Martin Lipton is a founding partner of Wachtell, Lipton, Rosen & Katz, specializing in mergers and acquisitions and matters affecting corporate policy and strategy. This post is based on a Wachtell Lipton memorandum by Mr. Lipton, Steven A. RosenblumKaressa L. Cain, and Hannah Clark. Related research from the Program on Corporate Governance includes The Illusory Promise of Stakeholder Governance (discussed on the Forum here) and Will Corporations Deliver Value to All Stakeholders?, both by Lucian A. Bebchuk and Roberto Tallarita; For Whom Corporate Leaders Bargain by Lucian A. Bebchuk, Kobi Kastiel, and Roberto Tallarita (discussed on the Forum here); and Restoration: The Role Stakeholder Governance Must Play in Recreating a Fair and Sustainable American Economy—A Reply to Professor Rock by Leo E. Strine, Jr. (discussed on the Forum here).

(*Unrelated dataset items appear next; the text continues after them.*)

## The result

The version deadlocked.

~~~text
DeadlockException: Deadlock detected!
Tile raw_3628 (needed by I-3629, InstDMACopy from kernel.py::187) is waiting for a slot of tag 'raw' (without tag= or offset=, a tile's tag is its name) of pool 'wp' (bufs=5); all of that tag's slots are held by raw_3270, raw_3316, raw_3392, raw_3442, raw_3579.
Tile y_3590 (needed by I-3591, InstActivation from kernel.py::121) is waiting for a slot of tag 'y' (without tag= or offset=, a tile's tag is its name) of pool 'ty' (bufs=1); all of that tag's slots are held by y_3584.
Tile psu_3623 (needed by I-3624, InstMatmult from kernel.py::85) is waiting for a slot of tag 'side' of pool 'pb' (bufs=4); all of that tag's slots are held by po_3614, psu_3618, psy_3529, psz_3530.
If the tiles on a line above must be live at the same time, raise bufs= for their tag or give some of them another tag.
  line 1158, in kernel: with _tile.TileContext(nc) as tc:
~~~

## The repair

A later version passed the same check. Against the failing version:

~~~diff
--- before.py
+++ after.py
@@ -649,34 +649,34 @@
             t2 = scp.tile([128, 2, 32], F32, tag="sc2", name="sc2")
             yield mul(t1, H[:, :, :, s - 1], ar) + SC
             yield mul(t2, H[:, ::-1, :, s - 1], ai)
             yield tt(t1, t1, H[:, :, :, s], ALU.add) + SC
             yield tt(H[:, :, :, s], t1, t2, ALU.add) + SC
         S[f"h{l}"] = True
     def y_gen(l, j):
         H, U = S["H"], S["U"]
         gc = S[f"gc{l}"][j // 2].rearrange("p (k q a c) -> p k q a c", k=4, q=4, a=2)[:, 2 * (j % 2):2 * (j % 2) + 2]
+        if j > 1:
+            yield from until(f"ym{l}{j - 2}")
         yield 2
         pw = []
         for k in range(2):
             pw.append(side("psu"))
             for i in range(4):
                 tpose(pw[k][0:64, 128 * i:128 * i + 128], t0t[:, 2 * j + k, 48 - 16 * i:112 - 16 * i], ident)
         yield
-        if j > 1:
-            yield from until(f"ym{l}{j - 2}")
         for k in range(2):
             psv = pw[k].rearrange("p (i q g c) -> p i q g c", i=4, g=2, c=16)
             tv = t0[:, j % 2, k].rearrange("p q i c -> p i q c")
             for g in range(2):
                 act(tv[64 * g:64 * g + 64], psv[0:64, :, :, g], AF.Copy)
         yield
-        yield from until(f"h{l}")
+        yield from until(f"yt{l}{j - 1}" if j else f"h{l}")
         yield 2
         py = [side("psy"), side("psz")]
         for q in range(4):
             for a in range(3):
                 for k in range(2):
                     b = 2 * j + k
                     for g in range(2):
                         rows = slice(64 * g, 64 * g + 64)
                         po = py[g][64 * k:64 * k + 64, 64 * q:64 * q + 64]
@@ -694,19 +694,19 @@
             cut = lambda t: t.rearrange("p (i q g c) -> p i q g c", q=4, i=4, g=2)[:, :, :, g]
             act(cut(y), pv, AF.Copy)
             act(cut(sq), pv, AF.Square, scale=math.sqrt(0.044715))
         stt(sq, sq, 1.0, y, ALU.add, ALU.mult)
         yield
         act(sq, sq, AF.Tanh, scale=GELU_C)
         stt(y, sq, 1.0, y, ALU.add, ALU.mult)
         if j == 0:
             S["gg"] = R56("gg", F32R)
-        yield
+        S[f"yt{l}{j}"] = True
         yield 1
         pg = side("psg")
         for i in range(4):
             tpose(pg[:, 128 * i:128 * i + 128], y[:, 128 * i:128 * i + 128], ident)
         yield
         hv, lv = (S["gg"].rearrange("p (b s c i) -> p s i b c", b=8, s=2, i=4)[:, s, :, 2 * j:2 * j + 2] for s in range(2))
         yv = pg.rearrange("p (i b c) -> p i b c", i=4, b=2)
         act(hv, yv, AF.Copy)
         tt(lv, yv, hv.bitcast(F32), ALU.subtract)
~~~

BlackRock CEO Larry Fink’s highly regarded annual letter to CEOs highlights stakeholder corporate governance: “In today’s globally interconnected world, a company must create value for and be valued by its full range of stakeholders in order to deliver long-term value for its shareholders. It is through effective stakeholder capitalism that capital is efficiently allocated, companies achieve durable profitability, and value is created and sustained over the long-term.” Fink also calls attention to the importance of centering corporate purpose in this context, stating, “Putting your company’s purpose at the foundation of your relationships with your stakeholders is critical to long-term success.”

Fink’s endorsement of stakeholder governance, ESG, sustainability and long-term growth in value of the corporation reflects the now-widespread abandonment of a myopic focus on shareholder profits and the efforts of the past two decades to achieve inclusive capitalism, while preserving the benefits of the market economy. Key recent developments began with The New Paradigm of Corporate Governance, which the International Business Council of the World Economic Forum approved in 2016, and the subsequent 2020 Davos Manifesto, and include the abandonment of shareholder primacy and adoption of stakeholder governance by the Business Roundtable, the British Academy’s Future of the Corporation Project, the Enacting Purpose Initiative, the UK Financial Reporting Council and the Investor Stewardship Group and its associated Framework for U.S. Stewardship and Governance.